[Exercise goal] Filter the entries for the word "removes". Copy each line that has it.

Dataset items
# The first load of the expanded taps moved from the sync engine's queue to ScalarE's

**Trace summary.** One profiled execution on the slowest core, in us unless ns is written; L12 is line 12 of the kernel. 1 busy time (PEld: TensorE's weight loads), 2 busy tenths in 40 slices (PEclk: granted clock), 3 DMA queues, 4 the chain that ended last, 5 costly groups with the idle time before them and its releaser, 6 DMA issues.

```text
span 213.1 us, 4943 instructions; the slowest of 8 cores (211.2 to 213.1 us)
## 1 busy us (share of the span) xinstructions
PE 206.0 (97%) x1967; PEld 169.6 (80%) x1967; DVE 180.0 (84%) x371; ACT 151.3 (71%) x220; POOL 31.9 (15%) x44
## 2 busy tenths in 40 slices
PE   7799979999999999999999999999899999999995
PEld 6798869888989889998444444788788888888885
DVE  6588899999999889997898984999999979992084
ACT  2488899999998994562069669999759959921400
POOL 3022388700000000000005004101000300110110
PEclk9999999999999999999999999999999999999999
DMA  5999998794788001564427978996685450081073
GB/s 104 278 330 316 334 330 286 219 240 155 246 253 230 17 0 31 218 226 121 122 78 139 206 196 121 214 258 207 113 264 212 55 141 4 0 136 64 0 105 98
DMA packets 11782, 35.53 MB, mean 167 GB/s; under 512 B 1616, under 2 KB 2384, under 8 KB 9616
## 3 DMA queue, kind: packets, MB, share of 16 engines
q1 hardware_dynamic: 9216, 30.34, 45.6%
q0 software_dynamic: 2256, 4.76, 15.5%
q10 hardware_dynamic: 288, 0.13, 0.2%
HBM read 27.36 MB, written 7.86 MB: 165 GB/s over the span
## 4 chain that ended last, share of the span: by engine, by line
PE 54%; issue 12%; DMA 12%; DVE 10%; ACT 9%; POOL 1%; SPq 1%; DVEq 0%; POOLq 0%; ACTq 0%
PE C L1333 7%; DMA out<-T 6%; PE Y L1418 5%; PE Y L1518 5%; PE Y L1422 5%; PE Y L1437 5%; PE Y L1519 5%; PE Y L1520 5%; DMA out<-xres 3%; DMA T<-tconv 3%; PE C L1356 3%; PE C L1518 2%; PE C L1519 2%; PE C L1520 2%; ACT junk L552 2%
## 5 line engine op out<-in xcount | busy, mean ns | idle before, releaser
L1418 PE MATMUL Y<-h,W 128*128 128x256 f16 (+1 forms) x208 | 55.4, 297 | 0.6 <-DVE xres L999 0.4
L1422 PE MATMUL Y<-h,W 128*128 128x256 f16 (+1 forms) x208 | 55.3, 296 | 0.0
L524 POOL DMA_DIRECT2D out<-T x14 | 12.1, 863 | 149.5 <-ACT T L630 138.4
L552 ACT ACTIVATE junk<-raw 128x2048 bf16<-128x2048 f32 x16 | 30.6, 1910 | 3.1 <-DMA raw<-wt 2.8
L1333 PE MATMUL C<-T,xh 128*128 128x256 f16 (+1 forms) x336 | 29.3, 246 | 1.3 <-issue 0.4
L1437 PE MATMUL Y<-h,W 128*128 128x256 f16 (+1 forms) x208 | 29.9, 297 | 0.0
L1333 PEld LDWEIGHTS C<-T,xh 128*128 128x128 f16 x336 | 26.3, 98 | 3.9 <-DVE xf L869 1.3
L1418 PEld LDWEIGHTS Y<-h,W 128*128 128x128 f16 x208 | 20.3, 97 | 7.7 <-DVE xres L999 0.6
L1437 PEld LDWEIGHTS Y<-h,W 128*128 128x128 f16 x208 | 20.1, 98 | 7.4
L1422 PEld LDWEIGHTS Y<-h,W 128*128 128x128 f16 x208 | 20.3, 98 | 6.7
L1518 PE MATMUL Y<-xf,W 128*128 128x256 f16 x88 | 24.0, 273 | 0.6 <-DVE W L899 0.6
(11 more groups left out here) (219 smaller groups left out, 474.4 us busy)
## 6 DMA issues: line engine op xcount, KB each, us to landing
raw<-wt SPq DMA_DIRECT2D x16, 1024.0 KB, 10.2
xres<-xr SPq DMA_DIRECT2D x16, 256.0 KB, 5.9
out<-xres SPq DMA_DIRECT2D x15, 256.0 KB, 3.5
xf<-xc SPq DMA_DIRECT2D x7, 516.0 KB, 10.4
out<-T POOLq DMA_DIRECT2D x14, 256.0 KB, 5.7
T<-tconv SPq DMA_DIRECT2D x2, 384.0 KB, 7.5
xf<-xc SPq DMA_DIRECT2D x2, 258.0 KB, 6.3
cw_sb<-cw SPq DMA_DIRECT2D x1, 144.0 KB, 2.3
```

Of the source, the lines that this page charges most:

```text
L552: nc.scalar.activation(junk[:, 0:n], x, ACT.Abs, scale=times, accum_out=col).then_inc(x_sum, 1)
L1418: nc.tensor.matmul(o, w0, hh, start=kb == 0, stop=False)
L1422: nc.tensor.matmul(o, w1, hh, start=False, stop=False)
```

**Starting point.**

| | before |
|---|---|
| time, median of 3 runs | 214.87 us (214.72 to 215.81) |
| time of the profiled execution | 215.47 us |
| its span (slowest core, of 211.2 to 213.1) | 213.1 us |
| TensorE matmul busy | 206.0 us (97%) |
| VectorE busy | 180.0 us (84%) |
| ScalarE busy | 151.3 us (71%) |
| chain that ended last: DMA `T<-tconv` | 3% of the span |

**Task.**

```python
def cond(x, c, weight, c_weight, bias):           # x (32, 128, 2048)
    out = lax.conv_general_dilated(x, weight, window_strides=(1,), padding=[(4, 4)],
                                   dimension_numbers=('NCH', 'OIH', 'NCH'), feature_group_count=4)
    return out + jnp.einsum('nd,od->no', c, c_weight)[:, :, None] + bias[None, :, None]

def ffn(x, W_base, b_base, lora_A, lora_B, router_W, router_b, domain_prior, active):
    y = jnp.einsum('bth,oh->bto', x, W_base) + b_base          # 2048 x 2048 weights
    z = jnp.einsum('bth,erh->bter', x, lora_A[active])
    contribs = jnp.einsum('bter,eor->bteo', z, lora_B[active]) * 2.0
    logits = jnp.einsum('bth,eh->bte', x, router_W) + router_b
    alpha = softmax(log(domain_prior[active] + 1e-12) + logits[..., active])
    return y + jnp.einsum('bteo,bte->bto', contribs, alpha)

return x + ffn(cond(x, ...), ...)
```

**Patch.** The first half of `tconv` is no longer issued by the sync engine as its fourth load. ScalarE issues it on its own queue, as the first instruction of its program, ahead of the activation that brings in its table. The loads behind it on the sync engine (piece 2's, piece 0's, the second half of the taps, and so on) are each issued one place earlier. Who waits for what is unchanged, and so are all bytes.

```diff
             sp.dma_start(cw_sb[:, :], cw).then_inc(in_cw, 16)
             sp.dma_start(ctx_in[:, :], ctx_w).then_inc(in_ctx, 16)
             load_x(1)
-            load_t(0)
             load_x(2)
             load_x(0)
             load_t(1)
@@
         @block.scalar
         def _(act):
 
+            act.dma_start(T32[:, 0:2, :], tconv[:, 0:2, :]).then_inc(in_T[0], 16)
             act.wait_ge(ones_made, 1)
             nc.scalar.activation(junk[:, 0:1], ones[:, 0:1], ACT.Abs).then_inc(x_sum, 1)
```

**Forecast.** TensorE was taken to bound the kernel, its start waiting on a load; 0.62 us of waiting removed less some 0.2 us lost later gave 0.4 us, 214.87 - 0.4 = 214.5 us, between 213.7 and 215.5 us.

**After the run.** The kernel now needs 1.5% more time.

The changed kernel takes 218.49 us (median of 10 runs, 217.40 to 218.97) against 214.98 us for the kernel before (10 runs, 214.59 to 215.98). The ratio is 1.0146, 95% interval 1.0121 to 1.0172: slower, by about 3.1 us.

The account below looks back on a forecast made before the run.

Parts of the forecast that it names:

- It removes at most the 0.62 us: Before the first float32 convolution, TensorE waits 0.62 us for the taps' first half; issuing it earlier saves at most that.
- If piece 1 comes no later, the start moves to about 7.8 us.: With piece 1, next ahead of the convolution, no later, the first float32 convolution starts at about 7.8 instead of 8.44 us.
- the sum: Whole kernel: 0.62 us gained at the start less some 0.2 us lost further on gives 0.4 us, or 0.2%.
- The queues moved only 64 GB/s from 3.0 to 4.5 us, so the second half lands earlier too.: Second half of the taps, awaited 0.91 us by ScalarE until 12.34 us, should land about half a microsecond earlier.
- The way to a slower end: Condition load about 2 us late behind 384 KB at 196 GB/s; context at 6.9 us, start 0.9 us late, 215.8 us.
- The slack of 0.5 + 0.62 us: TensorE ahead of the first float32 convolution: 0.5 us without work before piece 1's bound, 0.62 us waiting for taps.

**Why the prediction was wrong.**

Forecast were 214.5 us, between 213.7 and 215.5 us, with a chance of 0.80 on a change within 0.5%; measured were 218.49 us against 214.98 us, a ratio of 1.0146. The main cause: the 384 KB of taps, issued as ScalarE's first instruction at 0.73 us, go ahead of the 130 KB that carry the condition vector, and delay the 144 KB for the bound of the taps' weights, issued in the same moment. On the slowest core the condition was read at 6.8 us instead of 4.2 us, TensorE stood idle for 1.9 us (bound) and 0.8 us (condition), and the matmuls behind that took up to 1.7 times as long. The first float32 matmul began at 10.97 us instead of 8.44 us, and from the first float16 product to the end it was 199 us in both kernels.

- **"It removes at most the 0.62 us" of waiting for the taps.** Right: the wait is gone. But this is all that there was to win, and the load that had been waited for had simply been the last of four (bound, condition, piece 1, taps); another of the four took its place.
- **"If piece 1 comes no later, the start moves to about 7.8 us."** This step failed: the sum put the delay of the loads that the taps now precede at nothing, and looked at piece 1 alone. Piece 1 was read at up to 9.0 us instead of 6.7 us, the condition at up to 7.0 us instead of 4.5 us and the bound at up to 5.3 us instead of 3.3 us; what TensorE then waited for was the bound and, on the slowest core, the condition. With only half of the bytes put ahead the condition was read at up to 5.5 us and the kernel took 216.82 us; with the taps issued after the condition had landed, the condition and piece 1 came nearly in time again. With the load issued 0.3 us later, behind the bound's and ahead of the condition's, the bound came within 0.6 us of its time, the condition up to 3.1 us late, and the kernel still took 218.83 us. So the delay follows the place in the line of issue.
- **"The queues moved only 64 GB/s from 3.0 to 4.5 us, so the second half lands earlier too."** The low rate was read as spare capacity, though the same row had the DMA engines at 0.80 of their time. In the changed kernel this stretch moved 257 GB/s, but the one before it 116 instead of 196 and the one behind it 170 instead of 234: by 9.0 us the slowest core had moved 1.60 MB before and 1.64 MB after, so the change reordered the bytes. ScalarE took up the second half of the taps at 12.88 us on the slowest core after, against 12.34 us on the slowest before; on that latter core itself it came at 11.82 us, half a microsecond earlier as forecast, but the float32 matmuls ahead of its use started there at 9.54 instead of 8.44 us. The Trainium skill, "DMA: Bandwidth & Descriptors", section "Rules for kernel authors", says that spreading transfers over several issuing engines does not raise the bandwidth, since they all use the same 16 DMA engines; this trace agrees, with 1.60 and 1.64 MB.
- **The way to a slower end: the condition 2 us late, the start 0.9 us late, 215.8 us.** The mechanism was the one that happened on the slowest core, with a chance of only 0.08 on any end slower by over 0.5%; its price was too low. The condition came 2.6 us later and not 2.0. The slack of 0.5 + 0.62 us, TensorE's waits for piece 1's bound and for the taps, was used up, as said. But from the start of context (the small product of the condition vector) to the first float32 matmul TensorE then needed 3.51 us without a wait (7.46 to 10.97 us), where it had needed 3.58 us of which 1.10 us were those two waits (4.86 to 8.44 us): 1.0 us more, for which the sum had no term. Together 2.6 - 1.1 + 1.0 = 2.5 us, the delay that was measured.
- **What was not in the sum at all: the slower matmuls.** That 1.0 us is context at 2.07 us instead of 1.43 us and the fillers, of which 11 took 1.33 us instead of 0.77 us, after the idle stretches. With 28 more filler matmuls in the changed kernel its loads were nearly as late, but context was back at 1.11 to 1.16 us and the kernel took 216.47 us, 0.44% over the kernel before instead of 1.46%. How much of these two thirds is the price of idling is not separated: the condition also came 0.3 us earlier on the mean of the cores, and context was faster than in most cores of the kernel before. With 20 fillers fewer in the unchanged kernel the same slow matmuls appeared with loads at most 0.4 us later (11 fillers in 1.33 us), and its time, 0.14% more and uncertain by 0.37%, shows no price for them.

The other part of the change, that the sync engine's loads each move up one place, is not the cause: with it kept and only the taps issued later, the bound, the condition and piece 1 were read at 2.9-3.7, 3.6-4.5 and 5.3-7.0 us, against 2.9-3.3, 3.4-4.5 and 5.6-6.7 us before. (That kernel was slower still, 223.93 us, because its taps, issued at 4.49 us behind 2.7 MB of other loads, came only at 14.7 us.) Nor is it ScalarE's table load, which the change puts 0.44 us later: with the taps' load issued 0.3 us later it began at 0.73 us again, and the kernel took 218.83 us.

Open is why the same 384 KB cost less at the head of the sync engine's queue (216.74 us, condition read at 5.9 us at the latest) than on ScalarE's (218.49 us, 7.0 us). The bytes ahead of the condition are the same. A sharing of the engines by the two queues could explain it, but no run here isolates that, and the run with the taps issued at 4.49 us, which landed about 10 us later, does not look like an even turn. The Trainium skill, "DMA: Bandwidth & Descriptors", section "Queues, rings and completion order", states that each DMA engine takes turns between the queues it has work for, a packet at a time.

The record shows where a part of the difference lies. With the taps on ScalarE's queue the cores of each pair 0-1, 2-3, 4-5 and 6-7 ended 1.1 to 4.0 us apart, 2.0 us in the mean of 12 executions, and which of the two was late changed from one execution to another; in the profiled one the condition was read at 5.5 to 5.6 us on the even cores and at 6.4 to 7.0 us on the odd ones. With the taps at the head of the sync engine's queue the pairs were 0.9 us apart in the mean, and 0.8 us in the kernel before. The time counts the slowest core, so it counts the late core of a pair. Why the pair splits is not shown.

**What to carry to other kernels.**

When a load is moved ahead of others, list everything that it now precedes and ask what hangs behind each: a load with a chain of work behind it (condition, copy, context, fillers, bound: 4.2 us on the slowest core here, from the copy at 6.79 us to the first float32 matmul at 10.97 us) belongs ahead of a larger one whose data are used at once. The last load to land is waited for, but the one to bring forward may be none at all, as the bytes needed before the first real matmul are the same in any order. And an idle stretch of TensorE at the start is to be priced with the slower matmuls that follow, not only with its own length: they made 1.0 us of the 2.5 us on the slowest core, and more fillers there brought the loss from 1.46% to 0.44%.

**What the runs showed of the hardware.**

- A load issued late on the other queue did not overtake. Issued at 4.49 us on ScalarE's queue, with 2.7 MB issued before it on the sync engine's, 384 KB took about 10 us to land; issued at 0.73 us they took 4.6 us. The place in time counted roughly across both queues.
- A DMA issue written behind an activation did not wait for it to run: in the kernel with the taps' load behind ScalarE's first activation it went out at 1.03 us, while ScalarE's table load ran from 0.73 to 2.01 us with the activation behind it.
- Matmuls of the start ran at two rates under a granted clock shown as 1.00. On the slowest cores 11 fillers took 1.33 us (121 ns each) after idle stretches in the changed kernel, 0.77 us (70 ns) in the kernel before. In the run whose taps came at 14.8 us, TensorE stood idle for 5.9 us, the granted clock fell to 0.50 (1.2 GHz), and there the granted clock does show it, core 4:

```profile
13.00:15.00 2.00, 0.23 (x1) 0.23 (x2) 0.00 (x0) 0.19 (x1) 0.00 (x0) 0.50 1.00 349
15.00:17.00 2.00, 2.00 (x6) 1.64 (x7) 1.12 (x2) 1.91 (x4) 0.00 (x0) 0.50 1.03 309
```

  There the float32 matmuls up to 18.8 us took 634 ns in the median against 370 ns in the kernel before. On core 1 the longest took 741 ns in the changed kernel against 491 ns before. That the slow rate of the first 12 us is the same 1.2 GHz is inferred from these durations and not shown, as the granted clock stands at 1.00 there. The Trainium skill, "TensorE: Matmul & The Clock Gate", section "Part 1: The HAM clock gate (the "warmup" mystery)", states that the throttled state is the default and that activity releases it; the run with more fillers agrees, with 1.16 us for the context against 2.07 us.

[Solved problem]
- It removes at most the 0.62 us: Before the first float32 convolution, TensorE waits 0.62 us for the taps' first half; issuing it earlier saves at most that.
- **"It removes at most the 0.62 us" of waiting for the taps.** Right: the wait is gone. But this is all that there was to win, and the load that had been waited for had simply been the last of four (bound, condition, piece 1, taps); another of the four took its place.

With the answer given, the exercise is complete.